The second field corresponds to the size of the known part of the function frame.
The qualifier static means that the function frame size is purely static. It usually means that all local variables have a static size. In this case, the second field is a reliable measure of the function stack utilization.
The qualifier dynamic means that the function frame size is not static. It happens mainly when some local variables have a dynamic size. When this qualifier appears alone, the second field is not a reliable measure of the function stack analysis. When it is qualified with bounded, it means that the second field is a reliable maximum of the function stack utilization.
I don't see why a static code analysis couldn't give a good enough figure for this.
It's trivial to find all the local variables in any given function, and the size for each variable can be found either through the C standard (for built in types) or by calculating it (for complex types like structs and unions).
Sure, the answer can't be guaranteed to be 100% accurate, since the compiler can do various sorts of optimizations like padding, putting variables in registers or completely remove unnecessary variables. But any answer it gives should be a good estimate at least.
I did a quick google search and found StackAnalyzer but my guess is that other static code analysis tools have similar capabilities.
If you want a 100% accurate figure, then you'd have to look at the output from the compiler or check it during runtime (like Ralph suggested in his reply)
Only the compiler would really know, since it is the guy that puts all your stuff together. You'd have to look at the generated assembly and see how much space is reserved in the preamble, but that doesn't really account for things like alloca which do their thing at runtime.
Assuming you're on an embedded platform, you might find that your toolchain has a go at this. Good commercial embedded compilers (like, for example the Arm/Keil compiler) often produce reports of stack usage.
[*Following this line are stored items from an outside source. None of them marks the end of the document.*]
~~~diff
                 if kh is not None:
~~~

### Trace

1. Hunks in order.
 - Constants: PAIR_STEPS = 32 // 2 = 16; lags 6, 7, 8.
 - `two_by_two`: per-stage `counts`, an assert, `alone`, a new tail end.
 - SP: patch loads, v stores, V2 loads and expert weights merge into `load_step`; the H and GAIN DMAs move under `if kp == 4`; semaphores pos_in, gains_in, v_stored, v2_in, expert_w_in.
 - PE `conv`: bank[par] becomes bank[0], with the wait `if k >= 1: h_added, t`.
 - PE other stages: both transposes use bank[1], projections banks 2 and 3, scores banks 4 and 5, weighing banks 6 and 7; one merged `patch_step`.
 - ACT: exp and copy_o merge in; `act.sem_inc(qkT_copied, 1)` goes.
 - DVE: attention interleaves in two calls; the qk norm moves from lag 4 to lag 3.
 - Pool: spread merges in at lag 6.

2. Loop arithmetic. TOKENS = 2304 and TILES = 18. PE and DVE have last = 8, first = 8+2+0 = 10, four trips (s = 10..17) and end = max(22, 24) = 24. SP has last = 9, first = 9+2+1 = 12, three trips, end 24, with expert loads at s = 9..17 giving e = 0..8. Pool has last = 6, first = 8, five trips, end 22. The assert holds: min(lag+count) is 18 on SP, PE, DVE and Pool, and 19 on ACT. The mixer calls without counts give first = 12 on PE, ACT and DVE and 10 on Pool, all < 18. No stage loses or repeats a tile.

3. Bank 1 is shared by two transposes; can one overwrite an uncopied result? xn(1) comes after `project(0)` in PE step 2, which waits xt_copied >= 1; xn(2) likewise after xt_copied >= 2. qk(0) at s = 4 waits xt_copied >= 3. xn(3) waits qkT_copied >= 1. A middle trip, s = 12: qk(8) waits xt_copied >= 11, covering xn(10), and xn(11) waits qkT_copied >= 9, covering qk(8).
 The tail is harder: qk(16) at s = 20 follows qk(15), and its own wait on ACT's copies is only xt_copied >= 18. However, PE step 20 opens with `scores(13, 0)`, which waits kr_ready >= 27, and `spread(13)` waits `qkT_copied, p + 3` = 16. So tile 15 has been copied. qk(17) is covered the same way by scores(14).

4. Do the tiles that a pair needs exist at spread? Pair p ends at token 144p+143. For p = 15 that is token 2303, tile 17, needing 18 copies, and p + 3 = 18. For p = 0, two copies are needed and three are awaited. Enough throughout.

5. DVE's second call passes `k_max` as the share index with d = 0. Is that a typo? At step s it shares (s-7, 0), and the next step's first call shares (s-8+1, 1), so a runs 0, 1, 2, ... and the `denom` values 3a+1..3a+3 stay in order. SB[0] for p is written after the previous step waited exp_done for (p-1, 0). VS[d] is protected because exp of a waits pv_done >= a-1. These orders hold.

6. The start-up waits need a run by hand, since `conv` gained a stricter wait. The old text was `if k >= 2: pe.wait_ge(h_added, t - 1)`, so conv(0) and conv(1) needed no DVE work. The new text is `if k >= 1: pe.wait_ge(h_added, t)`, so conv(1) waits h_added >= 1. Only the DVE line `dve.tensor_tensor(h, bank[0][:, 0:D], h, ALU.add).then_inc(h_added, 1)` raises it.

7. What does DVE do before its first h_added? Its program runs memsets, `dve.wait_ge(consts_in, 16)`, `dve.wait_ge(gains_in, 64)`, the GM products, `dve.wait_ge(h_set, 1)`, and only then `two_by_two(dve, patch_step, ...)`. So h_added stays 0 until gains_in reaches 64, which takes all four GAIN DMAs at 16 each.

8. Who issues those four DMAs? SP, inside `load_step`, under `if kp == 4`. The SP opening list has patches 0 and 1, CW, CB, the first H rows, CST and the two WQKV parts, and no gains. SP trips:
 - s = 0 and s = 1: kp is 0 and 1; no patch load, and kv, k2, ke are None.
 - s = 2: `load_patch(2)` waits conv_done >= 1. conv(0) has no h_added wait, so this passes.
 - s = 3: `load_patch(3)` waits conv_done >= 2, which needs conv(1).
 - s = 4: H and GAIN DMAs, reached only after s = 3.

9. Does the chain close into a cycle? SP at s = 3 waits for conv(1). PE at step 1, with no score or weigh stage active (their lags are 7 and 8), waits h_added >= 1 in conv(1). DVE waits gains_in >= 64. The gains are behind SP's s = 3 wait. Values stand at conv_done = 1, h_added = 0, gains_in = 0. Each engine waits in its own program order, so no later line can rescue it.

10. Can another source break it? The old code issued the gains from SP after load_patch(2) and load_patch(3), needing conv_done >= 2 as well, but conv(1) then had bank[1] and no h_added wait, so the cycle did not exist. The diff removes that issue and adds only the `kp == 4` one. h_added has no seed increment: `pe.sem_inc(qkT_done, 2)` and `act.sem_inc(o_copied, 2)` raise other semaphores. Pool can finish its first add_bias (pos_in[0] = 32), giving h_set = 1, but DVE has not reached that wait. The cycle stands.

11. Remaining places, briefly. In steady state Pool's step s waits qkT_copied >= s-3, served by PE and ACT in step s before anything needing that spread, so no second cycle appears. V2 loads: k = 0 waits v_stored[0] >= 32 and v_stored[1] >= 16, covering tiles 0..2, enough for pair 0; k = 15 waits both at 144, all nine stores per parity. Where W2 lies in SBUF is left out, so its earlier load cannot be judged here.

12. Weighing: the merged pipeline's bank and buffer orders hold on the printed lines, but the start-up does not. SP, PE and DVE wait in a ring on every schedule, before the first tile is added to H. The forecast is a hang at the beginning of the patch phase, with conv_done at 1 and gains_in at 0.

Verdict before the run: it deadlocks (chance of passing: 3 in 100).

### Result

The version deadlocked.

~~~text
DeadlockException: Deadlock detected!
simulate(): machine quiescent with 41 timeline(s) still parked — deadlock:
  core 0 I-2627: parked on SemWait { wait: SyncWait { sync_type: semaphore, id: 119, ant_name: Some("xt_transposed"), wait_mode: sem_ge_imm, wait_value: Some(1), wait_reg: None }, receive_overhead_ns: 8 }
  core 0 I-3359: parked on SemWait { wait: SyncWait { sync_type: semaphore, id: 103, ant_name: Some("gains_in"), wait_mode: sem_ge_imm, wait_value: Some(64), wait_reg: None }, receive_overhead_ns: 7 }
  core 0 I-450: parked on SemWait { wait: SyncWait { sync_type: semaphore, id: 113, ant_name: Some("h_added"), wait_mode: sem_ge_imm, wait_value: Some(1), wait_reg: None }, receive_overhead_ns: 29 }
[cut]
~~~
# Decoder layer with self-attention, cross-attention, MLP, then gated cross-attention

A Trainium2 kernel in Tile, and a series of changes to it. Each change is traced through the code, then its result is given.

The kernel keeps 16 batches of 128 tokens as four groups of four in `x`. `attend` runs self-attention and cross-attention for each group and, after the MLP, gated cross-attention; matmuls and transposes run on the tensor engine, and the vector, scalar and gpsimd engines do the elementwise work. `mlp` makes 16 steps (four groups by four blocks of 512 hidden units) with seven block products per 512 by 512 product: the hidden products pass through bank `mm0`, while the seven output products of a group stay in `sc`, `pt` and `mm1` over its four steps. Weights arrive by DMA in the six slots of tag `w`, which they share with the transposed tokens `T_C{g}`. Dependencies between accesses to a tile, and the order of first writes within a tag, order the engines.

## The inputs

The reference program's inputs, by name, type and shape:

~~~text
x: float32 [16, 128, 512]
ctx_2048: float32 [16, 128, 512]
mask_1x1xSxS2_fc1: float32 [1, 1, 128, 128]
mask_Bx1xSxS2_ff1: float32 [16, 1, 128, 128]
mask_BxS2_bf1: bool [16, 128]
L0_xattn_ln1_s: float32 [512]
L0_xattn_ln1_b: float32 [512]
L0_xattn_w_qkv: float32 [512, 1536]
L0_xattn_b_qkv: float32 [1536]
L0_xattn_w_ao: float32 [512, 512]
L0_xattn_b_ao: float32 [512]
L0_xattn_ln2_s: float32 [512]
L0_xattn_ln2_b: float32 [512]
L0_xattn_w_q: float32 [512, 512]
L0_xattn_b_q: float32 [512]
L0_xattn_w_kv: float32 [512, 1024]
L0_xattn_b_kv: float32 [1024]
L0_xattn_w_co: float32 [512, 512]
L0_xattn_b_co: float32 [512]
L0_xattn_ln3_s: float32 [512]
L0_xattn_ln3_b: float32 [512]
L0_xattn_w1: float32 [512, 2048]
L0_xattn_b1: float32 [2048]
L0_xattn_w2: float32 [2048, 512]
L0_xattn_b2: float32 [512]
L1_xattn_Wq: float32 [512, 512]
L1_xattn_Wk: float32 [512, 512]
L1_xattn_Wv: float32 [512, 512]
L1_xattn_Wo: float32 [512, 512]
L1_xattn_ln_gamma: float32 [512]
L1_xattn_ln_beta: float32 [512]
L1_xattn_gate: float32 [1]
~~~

Of course, interrupts and recursion are usually a bit beyond them, but it gives you a rough idea if someone has committed some terrible screw-up with a multi megabyte buffer on the stack somewhere.
Not exactly "compile time", but I would do this as a post-build step:
let the linker create a map file for you
for each function in the map file read the corresponding part of the executable, and analyse the function prologue.
This is similar to what StackAnalyzer does, but a lot simpler. I think analysing the executable or the disassembly is the easiest way you can get to the compiler output. While the compiler knows those things internally, I am afraid you will not be able to get it from it (you might ask the compiler vendor to implement the functionality, or if using open source compiler, you could do it yourself or let someone do it for you).
To implement this you need to:
be able to parse map file
understand format of the executable
know what a function prologue can look like and be able to "decode" it
How easy or difficult this would be depends on your target platform. (Embedded? Which CPU architecture? What compiler?)
All of this definitely can be done in x86/Win32, but if you never did anything like this and have to create all of this from the scratch, it can take a few days before you are done and have something working.
Not in general. The Halting Problem in theoretical computer science suggests that you can't even predict if a general program halts on a given input. Calculating the stack used for a program run in general would be even more complicated. So: no. Maybe in special cases.
Let's say you have a recursive function whose recursion level depends on the input which can be of arbitrary length and you are already out of luck.